Lines holding the word "said" must be located in the listing below and copied.

═══ GIVEN ENTRIES ═══

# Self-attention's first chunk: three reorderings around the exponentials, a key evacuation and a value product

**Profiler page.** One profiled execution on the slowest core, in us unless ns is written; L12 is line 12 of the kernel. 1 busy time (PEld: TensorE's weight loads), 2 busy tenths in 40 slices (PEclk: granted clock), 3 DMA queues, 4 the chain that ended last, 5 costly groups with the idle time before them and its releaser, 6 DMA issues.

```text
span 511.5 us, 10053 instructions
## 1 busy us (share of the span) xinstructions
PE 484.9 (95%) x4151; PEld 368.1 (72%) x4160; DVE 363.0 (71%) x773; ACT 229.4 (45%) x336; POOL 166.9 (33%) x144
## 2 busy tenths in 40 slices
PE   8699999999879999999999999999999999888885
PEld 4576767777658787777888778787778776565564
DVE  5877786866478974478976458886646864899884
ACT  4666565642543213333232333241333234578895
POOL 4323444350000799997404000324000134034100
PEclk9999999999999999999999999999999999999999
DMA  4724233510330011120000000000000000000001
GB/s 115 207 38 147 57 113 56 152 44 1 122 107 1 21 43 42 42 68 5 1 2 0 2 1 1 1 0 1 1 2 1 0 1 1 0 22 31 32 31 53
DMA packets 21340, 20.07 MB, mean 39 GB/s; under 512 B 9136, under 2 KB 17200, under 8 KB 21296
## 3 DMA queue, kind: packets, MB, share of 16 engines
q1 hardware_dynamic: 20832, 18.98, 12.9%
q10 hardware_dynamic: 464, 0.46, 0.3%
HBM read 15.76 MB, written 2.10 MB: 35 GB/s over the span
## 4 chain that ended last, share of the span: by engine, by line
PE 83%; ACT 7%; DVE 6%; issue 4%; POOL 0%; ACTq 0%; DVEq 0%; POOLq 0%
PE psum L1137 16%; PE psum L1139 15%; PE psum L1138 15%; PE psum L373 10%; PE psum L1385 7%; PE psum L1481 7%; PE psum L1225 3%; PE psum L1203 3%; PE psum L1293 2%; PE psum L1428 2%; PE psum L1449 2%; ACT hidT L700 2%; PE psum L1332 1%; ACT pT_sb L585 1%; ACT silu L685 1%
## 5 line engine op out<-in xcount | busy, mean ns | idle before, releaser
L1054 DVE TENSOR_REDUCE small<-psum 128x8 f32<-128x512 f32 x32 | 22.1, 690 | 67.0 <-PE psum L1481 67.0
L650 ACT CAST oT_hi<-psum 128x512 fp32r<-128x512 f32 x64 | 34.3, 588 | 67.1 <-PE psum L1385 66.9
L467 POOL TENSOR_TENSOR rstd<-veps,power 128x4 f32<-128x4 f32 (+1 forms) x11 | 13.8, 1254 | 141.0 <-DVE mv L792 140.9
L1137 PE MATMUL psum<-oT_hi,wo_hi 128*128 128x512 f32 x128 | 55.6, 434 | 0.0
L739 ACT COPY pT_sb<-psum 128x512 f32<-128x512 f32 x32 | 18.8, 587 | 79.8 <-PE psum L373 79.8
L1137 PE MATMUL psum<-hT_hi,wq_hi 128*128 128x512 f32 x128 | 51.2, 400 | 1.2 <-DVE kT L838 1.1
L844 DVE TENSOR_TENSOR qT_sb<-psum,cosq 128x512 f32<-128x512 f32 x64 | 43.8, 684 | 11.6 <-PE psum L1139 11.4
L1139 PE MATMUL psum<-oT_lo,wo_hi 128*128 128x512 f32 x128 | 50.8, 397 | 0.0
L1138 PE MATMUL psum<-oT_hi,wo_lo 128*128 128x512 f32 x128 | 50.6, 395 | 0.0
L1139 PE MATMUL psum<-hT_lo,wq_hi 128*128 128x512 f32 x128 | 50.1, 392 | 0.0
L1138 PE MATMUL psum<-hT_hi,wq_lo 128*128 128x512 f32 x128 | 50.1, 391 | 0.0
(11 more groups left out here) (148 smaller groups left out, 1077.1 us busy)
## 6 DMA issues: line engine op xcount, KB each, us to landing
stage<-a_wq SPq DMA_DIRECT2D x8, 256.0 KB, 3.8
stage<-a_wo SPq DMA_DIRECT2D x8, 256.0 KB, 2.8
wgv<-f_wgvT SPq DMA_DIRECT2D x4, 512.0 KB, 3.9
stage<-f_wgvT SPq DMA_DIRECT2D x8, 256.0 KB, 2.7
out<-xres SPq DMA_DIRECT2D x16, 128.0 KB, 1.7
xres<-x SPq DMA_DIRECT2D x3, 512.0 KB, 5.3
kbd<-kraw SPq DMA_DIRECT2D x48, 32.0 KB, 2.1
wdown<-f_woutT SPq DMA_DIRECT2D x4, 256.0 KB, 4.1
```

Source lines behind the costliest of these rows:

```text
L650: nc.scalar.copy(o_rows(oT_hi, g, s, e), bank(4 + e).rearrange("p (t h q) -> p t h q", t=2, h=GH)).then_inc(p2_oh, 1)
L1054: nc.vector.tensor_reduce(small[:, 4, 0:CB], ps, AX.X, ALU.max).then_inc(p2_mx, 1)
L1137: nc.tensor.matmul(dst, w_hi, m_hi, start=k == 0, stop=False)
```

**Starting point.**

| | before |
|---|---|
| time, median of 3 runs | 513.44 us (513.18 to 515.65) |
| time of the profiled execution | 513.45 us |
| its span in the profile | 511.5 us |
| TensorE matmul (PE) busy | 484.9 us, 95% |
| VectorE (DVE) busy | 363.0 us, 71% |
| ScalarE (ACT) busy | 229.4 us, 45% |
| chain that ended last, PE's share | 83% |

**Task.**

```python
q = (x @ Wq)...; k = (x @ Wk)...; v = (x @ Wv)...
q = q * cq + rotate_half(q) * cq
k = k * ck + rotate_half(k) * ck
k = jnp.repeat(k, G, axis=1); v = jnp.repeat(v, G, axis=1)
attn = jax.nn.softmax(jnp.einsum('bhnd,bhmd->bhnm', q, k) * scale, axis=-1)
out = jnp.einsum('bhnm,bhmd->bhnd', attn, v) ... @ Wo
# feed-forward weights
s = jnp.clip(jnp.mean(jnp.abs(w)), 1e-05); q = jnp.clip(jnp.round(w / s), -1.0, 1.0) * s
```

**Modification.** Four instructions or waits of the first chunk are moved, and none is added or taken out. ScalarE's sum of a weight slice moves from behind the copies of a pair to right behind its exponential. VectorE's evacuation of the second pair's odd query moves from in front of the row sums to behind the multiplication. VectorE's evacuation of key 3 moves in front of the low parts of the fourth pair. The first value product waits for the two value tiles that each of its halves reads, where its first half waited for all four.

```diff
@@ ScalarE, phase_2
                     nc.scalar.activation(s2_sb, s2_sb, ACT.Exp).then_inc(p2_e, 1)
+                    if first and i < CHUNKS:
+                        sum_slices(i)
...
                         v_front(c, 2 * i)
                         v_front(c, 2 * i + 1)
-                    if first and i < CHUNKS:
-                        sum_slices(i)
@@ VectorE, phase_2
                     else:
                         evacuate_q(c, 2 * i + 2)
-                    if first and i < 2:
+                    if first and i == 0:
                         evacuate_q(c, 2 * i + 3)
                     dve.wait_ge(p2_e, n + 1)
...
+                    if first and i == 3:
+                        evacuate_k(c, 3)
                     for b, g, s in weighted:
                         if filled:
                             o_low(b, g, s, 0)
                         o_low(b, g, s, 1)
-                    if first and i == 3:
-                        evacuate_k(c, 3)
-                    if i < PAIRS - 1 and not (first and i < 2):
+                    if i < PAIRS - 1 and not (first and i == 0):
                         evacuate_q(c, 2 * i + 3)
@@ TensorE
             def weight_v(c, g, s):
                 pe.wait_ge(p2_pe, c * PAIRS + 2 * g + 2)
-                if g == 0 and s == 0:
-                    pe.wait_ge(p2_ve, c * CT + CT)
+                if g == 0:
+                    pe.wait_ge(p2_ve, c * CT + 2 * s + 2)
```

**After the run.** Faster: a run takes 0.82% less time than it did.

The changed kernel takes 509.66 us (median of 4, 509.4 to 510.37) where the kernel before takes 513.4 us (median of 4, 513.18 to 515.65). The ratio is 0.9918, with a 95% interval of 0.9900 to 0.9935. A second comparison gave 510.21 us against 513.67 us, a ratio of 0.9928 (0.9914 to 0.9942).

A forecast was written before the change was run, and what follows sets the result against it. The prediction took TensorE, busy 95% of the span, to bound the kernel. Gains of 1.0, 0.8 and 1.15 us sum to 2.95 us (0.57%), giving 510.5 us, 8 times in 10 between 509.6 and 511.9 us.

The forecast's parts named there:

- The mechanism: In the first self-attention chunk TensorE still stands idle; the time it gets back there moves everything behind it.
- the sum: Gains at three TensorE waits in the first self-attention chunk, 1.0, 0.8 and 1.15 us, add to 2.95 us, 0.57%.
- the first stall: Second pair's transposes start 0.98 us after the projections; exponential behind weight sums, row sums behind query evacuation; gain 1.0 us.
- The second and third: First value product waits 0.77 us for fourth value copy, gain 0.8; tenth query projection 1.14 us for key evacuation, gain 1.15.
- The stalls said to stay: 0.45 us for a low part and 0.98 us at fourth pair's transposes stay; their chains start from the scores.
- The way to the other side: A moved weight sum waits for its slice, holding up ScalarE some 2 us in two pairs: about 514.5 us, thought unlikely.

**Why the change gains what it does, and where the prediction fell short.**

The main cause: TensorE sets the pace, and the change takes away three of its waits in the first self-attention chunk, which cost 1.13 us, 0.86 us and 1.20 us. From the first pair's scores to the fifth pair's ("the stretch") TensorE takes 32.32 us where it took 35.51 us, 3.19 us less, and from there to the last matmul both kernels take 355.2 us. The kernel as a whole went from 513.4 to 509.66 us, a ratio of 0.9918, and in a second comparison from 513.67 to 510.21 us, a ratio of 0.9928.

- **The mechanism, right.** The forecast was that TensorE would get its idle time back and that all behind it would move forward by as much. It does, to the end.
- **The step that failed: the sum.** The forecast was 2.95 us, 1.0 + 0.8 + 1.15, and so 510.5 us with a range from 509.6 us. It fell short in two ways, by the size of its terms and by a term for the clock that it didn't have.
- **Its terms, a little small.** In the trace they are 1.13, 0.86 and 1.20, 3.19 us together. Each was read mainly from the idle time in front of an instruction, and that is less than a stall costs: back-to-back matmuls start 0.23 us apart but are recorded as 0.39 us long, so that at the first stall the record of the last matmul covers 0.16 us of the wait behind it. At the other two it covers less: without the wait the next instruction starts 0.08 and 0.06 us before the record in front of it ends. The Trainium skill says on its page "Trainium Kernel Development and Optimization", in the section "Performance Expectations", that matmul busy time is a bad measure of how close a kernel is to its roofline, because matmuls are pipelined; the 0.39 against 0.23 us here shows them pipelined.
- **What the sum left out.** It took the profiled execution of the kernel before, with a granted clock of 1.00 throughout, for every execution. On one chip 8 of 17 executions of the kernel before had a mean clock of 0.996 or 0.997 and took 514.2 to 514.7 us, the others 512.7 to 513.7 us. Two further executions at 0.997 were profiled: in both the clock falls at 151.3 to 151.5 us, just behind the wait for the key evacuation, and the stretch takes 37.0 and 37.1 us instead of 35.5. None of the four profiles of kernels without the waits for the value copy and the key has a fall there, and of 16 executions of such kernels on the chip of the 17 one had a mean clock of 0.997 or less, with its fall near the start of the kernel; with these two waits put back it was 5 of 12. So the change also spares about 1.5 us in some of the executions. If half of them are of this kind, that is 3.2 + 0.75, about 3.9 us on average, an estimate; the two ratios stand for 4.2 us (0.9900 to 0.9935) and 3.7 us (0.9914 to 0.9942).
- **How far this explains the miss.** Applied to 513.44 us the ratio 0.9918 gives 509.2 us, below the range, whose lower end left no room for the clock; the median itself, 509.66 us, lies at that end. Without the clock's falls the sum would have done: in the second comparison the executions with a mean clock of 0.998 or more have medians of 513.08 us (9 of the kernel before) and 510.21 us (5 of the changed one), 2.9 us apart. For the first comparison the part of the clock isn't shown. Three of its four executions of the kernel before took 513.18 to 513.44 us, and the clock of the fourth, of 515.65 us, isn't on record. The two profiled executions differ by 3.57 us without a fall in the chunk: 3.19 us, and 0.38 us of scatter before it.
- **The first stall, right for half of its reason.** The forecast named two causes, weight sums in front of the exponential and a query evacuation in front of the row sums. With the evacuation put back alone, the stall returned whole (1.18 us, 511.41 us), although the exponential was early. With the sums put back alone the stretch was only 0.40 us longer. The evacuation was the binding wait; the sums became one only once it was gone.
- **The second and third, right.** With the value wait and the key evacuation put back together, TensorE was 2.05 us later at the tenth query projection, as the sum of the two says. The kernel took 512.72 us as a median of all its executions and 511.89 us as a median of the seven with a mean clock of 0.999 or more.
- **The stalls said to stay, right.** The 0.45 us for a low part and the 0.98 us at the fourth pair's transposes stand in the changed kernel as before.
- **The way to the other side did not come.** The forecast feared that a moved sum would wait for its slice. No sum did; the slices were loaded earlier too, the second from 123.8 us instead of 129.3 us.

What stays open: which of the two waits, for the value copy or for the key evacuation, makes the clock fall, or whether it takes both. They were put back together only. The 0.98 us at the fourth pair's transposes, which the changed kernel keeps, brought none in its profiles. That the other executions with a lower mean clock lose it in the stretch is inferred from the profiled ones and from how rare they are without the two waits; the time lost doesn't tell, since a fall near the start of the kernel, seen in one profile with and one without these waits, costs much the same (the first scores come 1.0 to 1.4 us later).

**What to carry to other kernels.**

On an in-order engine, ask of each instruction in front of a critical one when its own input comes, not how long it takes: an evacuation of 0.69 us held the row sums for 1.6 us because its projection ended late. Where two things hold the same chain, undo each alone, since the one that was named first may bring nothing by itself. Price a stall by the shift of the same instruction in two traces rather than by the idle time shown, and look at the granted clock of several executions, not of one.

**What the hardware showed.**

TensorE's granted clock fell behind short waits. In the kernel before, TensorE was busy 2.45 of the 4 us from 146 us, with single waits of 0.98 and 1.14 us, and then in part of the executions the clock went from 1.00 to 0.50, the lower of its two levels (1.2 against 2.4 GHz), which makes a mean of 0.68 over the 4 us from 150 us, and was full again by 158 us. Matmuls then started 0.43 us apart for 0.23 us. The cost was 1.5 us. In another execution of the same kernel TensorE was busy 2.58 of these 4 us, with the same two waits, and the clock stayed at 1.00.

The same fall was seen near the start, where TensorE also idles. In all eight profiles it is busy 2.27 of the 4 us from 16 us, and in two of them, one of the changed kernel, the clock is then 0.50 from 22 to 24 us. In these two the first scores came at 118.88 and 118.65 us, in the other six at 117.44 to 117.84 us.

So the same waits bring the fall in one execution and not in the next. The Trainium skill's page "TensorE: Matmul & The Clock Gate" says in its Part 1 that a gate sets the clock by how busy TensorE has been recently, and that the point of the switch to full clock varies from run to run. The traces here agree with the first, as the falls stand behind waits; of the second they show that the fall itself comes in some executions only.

═══

WRITTEN SOLUTION:
- The stalls said to stay: 0.45 us for a low part and 0.98 us at fourth pair's transposes stay; their chains start from the scores.
- **The stalls said to stay, right.** The 0.45 us for a low part and the 0.98 us at the fourth pair's transposes stand in the changed kernel as before.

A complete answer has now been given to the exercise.